According to the suggested guidelines for future investigation and improvements in the quality of PCL reconstruction studies described by Watsend et al,33 our study has some limitations. First, our study is primarily a cohort analysis and not a randomized clinical trial, but it was a prospective, consecutive follow-up of patients. Second, patients were not assessed using stress radiography or magnetic resonance imaging. Six of the other 8 study requirements consisting of a detailed rehabilitation protocol, both clinical and functional assessment and follow-up more than 24 months, outcome assessment by a truly independent investigator, patient inclusion and exclusion, validated outcome measures, and no commercial interest or funding were all met. Third, comparing isolated PCL with combined PCL reconstruction might be biased due to greater complexity of the surgical procedure in multiligament-injured knees and the severity of trauma with a potentially greater degree of combined soft tissue damage (muscle, nerve, and vascular). Fourth, the procedures were performed by several surgeons, and therefore, results might vary compared with a single-surgeon case series. Fifth, the conclusion of this study, especially the results of the objective measures, might be underpowered since only 56% of patients were available for the final clinical follow-up. Sixth, the comparisons between the Schenck classification groups might be influenced by the low patient numbers, especially in KD II and KD IV. Seventh, the preoperative examination and the 1-year follow-up were performed by the surgeon, whereas the final follow-up examinations were performed by 2 physiotherapists at the clinic. This may create interobserver variability.
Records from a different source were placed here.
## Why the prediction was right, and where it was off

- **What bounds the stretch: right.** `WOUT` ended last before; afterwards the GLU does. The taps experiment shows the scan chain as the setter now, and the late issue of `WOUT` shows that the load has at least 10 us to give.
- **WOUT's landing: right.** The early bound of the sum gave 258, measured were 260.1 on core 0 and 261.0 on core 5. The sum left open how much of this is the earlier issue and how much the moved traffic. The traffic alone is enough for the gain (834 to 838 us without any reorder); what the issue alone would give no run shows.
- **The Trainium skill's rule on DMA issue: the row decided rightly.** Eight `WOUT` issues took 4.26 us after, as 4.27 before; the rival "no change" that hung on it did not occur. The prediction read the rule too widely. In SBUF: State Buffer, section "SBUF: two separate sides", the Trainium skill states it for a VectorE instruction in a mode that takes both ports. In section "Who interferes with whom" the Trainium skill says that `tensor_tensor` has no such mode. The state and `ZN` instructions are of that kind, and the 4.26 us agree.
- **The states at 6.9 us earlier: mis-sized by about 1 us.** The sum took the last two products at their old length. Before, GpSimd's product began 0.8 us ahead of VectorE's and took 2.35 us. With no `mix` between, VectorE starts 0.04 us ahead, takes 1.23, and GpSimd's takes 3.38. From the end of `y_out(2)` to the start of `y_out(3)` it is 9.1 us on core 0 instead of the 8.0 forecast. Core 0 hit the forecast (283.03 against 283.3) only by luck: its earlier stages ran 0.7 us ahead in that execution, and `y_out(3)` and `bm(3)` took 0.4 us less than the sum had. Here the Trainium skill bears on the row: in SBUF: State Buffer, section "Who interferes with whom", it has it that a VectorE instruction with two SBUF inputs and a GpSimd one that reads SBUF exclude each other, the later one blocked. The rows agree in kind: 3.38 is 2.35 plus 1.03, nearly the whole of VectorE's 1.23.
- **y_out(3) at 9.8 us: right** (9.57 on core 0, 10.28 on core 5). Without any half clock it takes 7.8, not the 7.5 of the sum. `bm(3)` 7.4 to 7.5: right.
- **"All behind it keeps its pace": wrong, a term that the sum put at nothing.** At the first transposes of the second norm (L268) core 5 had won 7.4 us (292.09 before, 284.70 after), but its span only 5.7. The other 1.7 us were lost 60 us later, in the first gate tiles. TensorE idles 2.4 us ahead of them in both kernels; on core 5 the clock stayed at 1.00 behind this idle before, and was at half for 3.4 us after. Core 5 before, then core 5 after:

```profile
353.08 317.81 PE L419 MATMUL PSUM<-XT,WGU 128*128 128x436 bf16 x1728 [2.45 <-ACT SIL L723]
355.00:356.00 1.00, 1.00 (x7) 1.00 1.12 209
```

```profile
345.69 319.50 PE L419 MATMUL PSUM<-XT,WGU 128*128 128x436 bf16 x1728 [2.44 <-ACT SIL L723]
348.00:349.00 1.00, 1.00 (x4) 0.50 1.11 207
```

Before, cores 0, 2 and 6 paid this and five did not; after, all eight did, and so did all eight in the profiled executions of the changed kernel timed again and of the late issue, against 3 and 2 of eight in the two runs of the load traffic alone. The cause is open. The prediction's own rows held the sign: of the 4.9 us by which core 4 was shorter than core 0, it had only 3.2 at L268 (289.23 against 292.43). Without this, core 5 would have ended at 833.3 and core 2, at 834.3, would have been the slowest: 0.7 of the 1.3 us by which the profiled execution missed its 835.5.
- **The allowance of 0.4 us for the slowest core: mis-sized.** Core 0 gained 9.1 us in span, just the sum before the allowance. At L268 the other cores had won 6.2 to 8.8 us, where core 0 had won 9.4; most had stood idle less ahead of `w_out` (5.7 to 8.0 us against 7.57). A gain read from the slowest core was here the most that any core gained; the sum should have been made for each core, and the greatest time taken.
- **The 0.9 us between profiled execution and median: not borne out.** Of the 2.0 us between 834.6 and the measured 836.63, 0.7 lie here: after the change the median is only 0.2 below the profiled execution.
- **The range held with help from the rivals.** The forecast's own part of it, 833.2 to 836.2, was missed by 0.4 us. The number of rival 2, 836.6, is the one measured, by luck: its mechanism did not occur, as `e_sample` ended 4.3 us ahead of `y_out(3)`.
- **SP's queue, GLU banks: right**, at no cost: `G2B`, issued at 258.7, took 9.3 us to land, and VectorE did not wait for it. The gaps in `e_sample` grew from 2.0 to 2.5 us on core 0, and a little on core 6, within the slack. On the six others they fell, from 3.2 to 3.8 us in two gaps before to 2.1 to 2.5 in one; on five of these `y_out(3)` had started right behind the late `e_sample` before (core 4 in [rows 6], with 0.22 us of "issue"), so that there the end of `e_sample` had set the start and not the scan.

Our hypothesis that patients with isolated PCL injuries have superior postoperative outcome scores and less side-to-side difference in knee laxity after PCL reconstruction than in patients with combined PCL injury in a multiligament-injured knee in this population was not confirmed. When comparing the 2 groups, inferior outcomes were found in the combined PCL group at 1-year follow-up but no differences were found between groups at final follow-up. Female patients had inferior subjective outcomes at 1-year follow-up, and no differences between the sexes were found at final follow-up. No differences were observed when investigating the influence of graft choice (allograft vs autograft), PCL reconstruction technique (single- vs double-bundle), and knee dislocation type. The overall revision rate in this study was 5.2%.
The authors acknowledge the surgical assistance of Svend Erik Christiansen, MD; Bent Lund, MD; Bent Wulff Jakobsen, MD; and Peter Faunø, MD, and Mads Uldum Roesgaard, PT for his participation in the late follow-up examinations.
The authors decalered that they have no conflicts of interest in the authorship and publication of this contribution.
Ethical approval was not sought for the present study.